The European Parliament is considering a Data Protection Regulation that will update the Data Protection of Directive of 1995. If approved, it will make numerous changes in the network of privacy rules and regulations existing throughout the 28 member states of the European Union.
The directive currently in effect is only advisory. The regulation will instead be the minimum mandatory standard for all member nations. It will impose previously non-existent breach notification, a novel “right to be forgotten” upon request of the data owner, and will apply not only to businesses physically present in the E.U. but to those that do business there. It will also set a maximum fine of 2% percent of a business’s global revenues for noncompliance.
The Best Answer?
Are these potentially desperate measures the best answer? The reality is that these are the times we live in, and these are the challenges we, as attorneys and legal professionals, face. The only true question that must be immediately answered is "how do we respond?"

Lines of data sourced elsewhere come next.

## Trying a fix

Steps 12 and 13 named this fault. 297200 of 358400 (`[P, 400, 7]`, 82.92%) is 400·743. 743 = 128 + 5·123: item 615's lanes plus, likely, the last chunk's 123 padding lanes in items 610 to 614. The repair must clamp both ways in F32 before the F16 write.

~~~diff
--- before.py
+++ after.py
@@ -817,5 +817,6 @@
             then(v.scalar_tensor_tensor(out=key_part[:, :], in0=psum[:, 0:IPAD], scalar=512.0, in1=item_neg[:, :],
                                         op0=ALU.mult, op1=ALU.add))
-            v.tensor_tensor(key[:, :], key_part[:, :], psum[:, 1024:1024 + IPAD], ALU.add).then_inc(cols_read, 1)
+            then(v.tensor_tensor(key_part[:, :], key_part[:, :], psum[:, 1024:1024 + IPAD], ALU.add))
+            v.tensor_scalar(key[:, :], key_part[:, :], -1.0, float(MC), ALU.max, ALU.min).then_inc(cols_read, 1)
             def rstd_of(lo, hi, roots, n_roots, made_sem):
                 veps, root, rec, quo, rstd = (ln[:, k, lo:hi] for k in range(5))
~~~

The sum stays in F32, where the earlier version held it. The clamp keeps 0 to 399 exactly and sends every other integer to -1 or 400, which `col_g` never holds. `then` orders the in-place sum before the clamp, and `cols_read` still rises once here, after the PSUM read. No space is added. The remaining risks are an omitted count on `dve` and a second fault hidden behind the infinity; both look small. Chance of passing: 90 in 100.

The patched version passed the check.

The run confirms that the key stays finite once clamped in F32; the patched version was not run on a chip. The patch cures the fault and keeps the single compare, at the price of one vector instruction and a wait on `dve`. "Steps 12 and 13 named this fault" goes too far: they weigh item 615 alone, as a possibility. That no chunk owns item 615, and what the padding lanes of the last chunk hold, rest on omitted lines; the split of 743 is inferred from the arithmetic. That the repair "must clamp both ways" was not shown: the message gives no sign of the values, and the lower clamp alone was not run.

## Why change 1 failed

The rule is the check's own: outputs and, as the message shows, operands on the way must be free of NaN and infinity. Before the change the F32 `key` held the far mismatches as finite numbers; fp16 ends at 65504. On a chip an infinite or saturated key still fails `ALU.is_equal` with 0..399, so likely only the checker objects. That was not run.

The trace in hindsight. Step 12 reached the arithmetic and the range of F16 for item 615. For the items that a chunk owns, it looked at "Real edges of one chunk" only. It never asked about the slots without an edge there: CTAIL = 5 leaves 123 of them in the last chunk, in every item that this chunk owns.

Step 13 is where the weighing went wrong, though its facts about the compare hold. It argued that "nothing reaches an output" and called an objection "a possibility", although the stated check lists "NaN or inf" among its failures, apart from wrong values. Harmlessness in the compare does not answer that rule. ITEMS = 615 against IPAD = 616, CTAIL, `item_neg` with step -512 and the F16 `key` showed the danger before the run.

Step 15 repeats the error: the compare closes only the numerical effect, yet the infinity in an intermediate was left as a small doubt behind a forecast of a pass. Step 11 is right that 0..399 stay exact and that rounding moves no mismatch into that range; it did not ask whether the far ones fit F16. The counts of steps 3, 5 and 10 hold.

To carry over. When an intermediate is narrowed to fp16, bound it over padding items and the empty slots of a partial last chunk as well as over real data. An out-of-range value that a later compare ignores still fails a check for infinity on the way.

• Don’t relinquish responsibility for technology decisions to the IT department.
• Don’t be afraid to ask questions when you don’t understand a technology.
• Don’t just accept the word of the people you’re supervising. Do your own research, and learn the answers for yourself.
Ultimately, the reasons for the chosen technology should make good common sense. If they don’t, never give up until you can find options that do. Once you find the right and sensible choices, fight for them even when the bean counters say they’re not economically wise for your organization. Document every decision whether supportive or not. Make sure you do everything in your power to stay at the front of the learning curve of the statues and regulations that affect your organization.
Never forget that you also have a significant stake invested in how this ultimately plays out. Like it or not, once the responsibility for these decisions has fallen on your broad shoulders, everything above those shoulders is at risk of being chopped off when things go wrong. This is not fantasy fiction-writing, it's a reality.